C.H.U.N.K. hosts jousting too. It’s fun, Darko says, but not really the point.
“For anybody involved in building bikes, the joust is just a very tiny part,” he argues. “It’s a loud, entertaining crowd-pleaser.” He is not impressed by what he sees as the “aggressive posturing” by Black Label at joint events. “That kind of behavior is for little boys. That’s the wrong battle to fight,” he says, adding, “The real battle is urban planning to get more people on bikes, to take back the streets, to get more bicycle paths in this city.”
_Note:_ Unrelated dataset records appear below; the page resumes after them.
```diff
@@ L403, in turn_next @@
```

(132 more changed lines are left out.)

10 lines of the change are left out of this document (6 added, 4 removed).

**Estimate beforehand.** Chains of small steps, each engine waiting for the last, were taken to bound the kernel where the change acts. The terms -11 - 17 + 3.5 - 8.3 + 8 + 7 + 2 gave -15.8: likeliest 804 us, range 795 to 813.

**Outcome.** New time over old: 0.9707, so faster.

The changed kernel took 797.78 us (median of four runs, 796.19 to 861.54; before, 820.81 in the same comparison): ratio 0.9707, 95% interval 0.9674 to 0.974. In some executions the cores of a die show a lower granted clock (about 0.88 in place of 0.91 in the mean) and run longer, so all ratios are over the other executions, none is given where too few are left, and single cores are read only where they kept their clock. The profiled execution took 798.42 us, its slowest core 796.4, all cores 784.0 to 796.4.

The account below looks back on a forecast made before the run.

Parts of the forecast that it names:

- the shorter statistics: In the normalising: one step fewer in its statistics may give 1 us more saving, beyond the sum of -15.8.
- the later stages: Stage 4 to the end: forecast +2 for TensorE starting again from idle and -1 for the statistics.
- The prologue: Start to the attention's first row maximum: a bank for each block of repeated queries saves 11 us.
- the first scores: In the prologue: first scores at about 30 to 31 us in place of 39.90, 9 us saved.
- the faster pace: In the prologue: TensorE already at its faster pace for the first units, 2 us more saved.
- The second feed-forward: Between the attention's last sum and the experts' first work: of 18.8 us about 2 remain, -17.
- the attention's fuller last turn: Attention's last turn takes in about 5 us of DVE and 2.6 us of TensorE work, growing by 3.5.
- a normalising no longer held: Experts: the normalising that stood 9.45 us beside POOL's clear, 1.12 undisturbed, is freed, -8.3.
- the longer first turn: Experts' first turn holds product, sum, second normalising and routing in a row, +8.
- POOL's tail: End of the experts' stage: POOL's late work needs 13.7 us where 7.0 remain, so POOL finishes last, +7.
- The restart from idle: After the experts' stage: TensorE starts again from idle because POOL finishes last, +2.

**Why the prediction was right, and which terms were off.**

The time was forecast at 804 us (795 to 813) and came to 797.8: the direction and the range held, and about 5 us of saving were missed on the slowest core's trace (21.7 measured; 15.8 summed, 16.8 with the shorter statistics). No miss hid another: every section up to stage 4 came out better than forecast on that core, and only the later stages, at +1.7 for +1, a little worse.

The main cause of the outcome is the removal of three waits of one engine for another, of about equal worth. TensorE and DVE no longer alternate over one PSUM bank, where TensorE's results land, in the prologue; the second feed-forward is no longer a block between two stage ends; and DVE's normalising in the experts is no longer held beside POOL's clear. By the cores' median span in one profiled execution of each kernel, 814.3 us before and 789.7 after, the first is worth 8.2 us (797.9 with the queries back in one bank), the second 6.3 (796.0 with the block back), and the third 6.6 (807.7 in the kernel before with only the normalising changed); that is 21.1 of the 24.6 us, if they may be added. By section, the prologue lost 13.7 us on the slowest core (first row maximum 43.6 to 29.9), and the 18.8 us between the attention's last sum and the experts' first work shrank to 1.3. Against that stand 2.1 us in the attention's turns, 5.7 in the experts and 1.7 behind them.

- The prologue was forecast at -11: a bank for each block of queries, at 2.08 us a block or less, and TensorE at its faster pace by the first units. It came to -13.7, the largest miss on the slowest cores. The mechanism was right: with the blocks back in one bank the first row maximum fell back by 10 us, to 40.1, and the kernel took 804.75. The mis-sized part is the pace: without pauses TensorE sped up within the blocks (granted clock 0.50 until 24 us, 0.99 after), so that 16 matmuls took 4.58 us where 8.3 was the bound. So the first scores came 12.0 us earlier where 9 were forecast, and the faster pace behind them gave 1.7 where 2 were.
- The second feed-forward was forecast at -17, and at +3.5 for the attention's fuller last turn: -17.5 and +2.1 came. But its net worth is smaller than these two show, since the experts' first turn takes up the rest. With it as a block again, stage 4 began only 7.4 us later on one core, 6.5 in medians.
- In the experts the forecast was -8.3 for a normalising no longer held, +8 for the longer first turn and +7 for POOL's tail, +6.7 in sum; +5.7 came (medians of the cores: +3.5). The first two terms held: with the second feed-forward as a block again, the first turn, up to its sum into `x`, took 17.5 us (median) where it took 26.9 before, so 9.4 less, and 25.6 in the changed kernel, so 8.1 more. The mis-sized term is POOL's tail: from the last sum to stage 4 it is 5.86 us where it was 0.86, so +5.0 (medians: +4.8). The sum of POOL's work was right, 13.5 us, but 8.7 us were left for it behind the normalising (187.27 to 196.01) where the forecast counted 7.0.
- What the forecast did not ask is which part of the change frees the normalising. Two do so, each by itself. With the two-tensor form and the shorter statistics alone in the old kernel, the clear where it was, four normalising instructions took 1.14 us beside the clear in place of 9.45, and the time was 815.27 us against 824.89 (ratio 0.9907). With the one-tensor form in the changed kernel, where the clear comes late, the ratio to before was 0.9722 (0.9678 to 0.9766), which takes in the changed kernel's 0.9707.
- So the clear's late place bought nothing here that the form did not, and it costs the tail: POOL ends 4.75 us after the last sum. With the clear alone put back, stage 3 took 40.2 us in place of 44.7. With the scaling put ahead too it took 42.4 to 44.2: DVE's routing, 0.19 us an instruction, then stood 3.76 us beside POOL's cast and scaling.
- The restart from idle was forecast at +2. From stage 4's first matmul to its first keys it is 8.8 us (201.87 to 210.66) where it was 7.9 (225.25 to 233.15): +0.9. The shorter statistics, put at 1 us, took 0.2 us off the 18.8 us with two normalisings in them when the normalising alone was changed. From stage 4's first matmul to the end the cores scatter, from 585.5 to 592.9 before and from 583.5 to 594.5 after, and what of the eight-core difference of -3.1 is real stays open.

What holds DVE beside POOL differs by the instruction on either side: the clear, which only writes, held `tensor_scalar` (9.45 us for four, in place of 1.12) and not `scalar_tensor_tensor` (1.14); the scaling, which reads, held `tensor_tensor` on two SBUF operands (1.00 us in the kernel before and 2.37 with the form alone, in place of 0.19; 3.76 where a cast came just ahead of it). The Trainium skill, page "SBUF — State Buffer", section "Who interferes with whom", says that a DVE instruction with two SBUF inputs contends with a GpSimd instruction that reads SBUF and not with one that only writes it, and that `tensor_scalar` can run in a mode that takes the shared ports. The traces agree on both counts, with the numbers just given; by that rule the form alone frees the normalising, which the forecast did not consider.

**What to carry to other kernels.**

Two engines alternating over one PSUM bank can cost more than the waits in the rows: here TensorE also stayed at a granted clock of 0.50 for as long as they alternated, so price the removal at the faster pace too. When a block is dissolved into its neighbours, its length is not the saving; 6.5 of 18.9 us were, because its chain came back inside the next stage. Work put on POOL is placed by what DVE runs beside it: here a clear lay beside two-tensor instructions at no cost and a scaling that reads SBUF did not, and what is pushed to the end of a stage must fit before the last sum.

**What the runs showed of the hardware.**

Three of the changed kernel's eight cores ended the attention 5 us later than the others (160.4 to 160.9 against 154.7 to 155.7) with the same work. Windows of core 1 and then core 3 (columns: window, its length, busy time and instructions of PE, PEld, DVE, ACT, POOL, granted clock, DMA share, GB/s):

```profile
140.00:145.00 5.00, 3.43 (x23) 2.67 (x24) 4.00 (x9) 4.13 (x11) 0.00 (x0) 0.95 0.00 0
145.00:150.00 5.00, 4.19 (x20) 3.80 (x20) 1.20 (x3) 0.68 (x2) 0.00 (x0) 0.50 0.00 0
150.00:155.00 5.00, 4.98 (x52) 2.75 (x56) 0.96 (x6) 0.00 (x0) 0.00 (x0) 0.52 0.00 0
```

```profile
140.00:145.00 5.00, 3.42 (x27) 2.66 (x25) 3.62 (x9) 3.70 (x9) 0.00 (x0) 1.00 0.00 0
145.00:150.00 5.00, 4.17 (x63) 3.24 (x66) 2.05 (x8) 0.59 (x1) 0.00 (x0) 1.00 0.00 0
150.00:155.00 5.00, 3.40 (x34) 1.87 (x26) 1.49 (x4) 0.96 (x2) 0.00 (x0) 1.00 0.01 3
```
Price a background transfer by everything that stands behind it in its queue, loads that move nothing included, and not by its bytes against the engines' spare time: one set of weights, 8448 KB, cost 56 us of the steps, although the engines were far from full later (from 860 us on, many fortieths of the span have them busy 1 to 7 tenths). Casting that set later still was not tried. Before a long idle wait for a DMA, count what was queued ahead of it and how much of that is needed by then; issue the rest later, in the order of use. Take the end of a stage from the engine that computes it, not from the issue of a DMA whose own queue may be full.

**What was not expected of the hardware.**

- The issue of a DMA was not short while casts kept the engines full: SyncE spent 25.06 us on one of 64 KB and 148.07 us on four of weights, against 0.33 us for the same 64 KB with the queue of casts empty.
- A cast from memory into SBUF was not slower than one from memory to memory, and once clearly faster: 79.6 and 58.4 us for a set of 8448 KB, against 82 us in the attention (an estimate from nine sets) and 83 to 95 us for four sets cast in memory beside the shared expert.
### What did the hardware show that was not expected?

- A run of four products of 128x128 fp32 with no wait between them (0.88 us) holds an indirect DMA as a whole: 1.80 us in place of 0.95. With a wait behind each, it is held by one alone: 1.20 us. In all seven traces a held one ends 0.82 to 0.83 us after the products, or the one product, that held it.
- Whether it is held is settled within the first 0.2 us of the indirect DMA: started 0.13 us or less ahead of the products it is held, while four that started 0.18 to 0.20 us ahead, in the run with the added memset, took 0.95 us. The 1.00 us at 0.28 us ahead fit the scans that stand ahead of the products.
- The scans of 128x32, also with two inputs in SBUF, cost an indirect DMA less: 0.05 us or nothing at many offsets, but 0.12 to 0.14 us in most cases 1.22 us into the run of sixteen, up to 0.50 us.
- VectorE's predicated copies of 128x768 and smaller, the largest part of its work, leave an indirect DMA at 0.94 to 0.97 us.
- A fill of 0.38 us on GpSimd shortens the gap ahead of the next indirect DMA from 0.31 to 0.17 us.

Man with mask, riding bike – Black Label
Around a table at the Fountainhead offices in Chelsea, Septimus and King address the contradictions of Black Label as an elite club that alternately shuns would-be members and the media alike, then lures the indie crowd through the romantic images in
B.I.K.E. Septimus admits to submitting to a long, painstaking vetting process to earn the club’s trust. “The film reveals contradictions, but what Black Label is ultimately saying about consumerism is, ‘Do it a little less, be conscious of it,’ ” he says.
Septimus agrees to call Conrad, head of the New York chapter, and ask him to give the Voice an interview. He disappears with his cell phone into the next room. Several minutes pass.
When he returns, Septimus says, “They’re going to vote on whether to do the interview. Conrad may reach out.”
Conrad never does.
Man and bike – Black Label
Other mutant-bike clubs, however, dispense with any attempt at cloaking themselves in enigma. Skunk, 36, called from Massachusetts to talk about SCUL, or the Subversive Choppers Urban Legion, a gleefully nerdy sci-fi-based club whose members calls their bikes “ships.”
“We have a kind of rolling dance party on our bikes,” he says, “where we are cheering and high-fiving everyone on the streets of Boston and ringing our bells. We’ll stop and dance, eat ice cream, and go skinny-dipping.”
It is Megulon Five, a leading figure for the Portland chapter of C.H.U.N.K., who strips bare the essential motivation for joining a club. He’s a computer programmer and since 1992, a bike maker. “Last night, a bunch of us rode down to the river and had a few beers.” That, he says, “was a little bubble of mutant-bike utopia.”